Trois millions d’hectares de forêts détruits
La majeure partie de ces émissions (34%) provient des activités militaires des deux camps, et notamment de la consommation de 18 millions de tonnes de carburant, suivie par celles liées aux immenses quantités d’acier et de ciment utilisées pour fortifier des centaines de kilomètres de lignes de front (27%). Environ un tiers supplémentaire découle des incendies de guerre, des frappes visant les infrastructures énergétiques et du déplacement des civils. Enfin, le rapport met en évidence que la destruction de trois millions d’hectares de forêts a réduit leur capacité d’absorption des gaz à effet de serre de 1,7 million de tonnes par an. L’Ukraine abrite 35% de la biodiversité européenne, selon l’ONU.

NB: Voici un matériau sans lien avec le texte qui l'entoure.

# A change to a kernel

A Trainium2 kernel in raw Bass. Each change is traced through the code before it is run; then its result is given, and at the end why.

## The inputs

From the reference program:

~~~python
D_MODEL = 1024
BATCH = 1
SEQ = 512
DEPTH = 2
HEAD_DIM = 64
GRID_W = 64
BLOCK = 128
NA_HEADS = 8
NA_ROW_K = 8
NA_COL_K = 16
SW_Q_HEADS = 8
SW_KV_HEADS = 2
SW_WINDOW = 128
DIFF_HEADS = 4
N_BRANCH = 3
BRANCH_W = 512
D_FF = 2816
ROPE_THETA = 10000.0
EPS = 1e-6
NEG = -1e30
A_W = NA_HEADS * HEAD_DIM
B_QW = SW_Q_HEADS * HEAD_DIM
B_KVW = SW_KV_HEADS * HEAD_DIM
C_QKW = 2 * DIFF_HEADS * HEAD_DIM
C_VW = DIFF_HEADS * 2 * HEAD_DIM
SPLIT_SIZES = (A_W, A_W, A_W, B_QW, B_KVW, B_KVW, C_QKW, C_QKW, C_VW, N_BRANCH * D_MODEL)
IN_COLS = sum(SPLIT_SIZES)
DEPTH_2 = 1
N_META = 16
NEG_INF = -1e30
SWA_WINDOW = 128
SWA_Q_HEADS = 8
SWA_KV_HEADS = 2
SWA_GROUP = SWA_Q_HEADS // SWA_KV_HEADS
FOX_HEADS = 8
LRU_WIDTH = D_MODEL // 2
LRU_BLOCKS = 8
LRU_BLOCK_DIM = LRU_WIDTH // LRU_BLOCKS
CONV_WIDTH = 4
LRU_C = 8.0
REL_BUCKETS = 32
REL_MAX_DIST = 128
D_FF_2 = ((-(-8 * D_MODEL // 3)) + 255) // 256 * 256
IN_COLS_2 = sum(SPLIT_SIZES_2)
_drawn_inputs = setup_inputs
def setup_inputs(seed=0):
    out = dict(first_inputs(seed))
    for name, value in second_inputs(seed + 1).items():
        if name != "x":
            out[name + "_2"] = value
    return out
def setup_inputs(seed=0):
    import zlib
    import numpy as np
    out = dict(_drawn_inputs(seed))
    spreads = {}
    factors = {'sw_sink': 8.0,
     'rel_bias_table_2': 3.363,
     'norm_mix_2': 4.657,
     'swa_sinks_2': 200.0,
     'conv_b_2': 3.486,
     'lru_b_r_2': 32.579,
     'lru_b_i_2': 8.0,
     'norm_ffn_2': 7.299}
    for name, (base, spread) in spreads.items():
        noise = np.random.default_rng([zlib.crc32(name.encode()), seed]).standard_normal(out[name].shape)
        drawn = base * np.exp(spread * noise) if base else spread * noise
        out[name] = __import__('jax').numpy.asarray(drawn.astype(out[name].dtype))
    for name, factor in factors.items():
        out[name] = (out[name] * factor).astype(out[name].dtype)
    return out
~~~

Pour arriver à la somme de 43 milliards de dollars (37 milliards d’euros) de réparation, l’Ukraine a utilisé le concept économique de «coût social du carbone», qui évalue le montant des dégâts provoqués par chaque tonne de CO2 supplémentaire émise. Avant l’arrivée de Trump au pouvoir, l’administration Biden souhaitait fixer ce coût à 190 dollars (185 euros) la tonne. «Nous voulons utiliser ces réparations pour minimiser les dommages climatiques futurs et notamment pour restaurer les sols et replanter les forêts, construire des bâtiments bas-carbone et installer des énergies renouvelables», a indiqué le ministre ukrainien, Pavlo Kartashov. Il est toutefois peu probable que la Russie s’acquitte un jour de cette dette. Elle n’a d’ailleurs pas officiellement réagit à la demande.